The Neokeysenesian economist Larry Summers, who alerted the spring 2021 on the inflationary risks, warns of the political ravages incurred, especially on the left. “Inflation contributes significantly to mistrust of institutions and pessimism as to the future. It is a terribly important thing at a time when our democratic institutions are questioned,” explains in The Harvard Gazette the Former Treasury Secretary of Bill Clinton. “If inflation had been better controlled, it is quite possible that the election of Richard Nixon in 1968 and that of Ronald Reagan in 1980 would not have occurred.”
Radical remedy
After having underestimated the inflationary risk, yet increased by its massive recovery plan voted in March 2021, Joe Biden makes it number one, just like the President of the Federal Reserve (Fed), Jerome Powell. In the markets, rumors run, taking the Fed monthly seminars for emergency meetings, from which would come out the decision of an unexpected and brutal rise in rates.

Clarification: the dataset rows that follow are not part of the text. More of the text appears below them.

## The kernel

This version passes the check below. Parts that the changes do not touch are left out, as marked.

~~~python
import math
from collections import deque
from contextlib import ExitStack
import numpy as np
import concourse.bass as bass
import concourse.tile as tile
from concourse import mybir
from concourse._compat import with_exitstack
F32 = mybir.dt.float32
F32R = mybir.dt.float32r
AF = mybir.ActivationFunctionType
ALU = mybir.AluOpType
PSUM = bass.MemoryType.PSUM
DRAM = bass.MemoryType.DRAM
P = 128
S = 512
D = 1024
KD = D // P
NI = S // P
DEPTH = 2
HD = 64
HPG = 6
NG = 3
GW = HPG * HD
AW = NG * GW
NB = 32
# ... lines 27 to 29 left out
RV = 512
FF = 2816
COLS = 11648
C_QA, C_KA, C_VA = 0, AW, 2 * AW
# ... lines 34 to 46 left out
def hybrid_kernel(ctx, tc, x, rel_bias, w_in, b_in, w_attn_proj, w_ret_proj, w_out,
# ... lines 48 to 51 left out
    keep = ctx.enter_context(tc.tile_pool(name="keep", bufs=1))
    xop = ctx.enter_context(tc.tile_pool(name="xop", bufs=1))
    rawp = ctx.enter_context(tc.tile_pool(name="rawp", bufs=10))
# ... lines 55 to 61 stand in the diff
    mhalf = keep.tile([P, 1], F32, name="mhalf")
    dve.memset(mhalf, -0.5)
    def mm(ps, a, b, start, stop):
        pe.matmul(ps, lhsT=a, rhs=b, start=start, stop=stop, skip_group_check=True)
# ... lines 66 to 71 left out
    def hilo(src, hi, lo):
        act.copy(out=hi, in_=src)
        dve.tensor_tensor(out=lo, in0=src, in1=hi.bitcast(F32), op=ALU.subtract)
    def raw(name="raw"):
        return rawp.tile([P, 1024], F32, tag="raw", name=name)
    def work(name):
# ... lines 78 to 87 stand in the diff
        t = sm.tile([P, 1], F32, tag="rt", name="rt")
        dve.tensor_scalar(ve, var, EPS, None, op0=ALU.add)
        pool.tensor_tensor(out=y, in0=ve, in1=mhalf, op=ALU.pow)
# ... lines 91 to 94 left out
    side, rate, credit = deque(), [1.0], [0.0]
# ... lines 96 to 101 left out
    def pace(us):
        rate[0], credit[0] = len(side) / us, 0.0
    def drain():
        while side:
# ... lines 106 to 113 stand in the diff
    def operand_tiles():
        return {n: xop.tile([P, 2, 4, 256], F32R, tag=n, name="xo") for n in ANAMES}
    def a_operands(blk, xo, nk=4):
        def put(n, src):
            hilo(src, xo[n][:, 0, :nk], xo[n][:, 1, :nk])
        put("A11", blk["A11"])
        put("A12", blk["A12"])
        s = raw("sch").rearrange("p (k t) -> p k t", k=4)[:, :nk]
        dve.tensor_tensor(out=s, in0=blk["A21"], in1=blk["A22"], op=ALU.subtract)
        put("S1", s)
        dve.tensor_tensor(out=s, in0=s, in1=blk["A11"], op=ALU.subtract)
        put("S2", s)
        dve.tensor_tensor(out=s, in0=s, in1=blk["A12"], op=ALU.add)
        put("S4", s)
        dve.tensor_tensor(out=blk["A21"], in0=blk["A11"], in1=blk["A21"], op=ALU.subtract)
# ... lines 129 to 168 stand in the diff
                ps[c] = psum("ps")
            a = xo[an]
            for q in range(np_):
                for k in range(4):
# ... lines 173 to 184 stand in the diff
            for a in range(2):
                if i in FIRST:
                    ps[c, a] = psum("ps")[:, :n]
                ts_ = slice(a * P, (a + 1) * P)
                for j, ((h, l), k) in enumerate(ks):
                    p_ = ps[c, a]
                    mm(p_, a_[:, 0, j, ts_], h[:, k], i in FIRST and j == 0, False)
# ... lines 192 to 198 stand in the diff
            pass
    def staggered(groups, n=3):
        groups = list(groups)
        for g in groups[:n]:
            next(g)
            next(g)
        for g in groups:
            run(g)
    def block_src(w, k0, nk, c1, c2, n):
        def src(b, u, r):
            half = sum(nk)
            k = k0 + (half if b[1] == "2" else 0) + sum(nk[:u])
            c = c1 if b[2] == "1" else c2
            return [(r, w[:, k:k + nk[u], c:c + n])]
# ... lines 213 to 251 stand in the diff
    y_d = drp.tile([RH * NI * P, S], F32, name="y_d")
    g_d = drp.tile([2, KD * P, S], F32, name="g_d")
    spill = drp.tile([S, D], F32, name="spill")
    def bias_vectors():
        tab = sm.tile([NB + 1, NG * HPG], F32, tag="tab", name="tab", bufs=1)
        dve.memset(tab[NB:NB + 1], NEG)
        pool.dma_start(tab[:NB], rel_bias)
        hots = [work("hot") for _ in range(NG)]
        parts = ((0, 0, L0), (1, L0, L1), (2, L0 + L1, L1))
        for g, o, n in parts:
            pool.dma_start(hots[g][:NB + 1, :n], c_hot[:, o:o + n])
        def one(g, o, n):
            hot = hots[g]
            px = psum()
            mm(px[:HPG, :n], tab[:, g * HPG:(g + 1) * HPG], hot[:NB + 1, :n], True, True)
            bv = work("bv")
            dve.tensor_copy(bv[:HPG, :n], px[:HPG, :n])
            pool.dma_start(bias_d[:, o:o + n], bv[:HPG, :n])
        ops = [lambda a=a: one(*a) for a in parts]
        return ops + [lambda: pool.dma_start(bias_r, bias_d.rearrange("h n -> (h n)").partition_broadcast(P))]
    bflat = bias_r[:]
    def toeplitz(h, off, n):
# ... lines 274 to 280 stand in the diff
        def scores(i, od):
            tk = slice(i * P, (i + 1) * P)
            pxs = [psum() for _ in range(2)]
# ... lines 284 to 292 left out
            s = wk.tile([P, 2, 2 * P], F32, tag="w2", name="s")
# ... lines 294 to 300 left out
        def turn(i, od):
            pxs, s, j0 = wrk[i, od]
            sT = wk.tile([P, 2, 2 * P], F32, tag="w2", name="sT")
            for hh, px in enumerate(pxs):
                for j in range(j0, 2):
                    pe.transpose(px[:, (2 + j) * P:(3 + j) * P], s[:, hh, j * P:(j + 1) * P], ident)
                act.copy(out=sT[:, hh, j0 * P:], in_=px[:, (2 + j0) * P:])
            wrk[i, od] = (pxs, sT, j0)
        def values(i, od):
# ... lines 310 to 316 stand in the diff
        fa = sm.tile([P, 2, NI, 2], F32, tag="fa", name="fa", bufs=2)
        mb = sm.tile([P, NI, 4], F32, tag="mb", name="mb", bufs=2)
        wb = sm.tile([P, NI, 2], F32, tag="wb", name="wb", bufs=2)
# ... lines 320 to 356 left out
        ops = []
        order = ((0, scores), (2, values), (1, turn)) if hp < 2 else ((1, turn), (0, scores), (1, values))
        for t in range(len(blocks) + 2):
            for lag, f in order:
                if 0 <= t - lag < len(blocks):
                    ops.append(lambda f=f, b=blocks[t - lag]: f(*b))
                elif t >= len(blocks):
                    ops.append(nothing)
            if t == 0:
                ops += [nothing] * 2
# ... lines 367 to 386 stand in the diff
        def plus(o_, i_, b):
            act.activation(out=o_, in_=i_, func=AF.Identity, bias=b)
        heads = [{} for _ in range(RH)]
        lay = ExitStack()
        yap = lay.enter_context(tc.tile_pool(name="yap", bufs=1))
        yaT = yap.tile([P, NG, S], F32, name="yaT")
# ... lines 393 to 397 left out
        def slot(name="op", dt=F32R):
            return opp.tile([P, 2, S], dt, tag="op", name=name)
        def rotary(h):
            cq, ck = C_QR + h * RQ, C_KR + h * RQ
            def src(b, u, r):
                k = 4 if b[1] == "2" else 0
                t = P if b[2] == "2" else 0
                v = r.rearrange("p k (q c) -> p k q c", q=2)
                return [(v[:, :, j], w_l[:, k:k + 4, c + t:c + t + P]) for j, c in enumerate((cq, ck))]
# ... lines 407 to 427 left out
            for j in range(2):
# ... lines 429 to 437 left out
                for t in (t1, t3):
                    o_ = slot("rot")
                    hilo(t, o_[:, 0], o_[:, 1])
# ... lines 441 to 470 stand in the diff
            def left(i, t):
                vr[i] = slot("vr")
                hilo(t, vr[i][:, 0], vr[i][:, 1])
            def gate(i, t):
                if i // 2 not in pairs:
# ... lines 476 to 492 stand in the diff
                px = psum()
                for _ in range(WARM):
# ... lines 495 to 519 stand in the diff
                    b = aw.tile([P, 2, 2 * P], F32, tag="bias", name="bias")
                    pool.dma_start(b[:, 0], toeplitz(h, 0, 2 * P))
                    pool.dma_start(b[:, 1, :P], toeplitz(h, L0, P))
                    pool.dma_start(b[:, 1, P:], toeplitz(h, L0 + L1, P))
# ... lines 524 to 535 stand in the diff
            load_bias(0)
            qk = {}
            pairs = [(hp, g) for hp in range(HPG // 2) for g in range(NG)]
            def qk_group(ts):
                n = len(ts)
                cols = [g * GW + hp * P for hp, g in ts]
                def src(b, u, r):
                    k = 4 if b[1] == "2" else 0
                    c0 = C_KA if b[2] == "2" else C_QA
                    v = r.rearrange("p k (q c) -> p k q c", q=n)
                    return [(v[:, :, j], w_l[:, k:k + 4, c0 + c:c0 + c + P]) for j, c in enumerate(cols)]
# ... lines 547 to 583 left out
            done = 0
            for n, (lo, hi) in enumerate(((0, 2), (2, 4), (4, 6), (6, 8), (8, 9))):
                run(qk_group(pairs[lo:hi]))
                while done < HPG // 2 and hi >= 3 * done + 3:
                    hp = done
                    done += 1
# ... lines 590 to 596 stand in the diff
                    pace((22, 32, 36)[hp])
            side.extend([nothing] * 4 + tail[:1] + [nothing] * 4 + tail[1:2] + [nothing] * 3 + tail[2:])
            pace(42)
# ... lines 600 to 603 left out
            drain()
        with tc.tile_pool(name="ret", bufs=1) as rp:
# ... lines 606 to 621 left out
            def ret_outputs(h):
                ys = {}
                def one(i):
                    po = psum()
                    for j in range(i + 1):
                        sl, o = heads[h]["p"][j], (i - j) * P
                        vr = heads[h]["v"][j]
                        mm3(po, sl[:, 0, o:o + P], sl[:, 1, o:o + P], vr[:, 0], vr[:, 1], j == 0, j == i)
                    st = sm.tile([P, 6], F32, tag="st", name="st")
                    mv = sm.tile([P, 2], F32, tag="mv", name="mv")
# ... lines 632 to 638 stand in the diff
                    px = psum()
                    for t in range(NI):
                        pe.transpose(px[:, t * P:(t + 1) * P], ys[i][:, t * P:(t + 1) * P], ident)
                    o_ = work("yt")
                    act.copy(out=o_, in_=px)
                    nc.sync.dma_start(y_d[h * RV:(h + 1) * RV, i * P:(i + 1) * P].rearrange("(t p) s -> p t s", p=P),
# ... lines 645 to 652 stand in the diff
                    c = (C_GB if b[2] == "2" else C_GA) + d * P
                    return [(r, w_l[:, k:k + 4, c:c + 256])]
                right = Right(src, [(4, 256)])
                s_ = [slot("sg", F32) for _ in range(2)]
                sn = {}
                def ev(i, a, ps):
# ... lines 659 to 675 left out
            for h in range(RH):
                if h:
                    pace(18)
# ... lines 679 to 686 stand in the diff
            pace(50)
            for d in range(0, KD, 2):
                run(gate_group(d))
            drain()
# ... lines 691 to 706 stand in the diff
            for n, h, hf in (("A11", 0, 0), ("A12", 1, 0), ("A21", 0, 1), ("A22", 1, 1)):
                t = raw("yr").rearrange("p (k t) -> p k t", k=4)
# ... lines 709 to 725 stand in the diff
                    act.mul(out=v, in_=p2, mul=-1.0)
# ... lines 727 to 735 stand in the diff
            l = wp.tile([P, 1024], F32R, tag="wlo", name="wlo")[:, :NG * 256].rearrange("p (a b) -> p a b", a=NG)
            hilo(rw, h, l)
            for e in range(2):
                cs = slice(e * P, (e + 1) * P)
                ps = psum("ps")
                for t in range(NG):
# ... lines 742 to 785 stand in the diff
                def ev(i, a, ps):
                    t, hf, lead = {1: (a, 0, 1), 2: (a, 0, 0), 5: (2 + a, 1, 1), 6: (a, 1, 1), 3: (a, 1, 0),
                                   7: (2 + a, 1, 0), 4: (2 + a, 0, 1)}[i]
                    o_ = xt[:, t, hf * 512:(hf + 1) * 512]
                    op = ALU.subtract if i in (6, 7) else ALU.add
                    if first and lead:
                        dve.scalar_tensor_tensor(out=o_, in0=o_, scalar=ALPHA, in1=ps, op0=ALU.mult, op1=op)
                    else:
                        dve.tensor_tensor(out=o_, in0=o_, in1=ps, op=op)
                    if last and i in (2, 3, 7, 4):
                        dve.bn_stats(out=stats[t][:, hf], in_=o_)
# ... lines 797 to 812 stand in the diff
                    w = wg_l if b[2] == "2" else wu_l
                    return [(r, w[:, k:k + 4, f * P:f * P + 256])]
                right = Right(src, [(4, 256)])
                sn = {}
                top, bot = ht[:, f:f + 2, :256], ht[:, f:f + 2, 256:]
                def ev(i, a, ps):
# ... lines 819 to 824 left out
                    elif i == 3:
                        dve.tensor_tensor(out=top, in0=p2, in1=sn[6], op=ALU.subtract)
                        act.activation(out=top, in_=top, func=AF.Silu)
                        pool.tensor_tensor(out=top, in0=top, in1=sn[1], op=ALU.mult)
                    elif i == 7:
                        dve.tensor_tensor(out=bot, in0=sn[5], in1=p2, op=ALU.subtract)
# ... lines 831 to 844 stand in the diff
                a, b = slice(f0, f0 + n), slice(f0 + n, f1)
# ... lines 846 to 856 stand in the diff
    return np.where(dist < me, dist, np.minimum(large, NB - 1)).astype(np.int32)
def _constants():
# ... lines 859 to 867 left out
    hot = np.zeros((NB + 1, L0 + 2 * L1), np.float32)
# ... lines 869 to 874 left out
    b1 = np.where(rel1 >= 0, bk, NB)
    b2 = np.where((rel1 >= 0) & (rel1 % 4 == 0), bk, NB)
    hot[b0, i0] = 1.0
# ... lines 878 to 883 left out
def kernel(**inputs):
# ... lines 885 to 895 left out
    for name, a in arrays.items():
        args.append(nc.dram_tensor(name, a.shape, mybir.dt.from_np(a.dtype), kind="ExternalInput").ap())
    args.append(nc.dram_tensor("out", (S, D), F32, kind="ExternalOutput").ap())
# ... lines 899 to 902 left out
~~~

The memory of Paul Volcker, president of the Fed appointed in 1979 by the Democrat Jimmy Carter, is constantly mentioned, he who terraced inflation by flying the number rates of the Fed up to 19.1 % in the first half of 1981. The cure was radical. He made the United States plunge into two recessions in the first half of 1980, then from July 1981 to November 1982. The job cost was painful, with a peak of the unemployment rate at 10.8% in 1982. He provoked a crisis. Debts of emerging countries, particularly in Mexico. But inflation was defeated: from the highest of 14.8% reached in May 1980, it went down 2.5% in July 1983.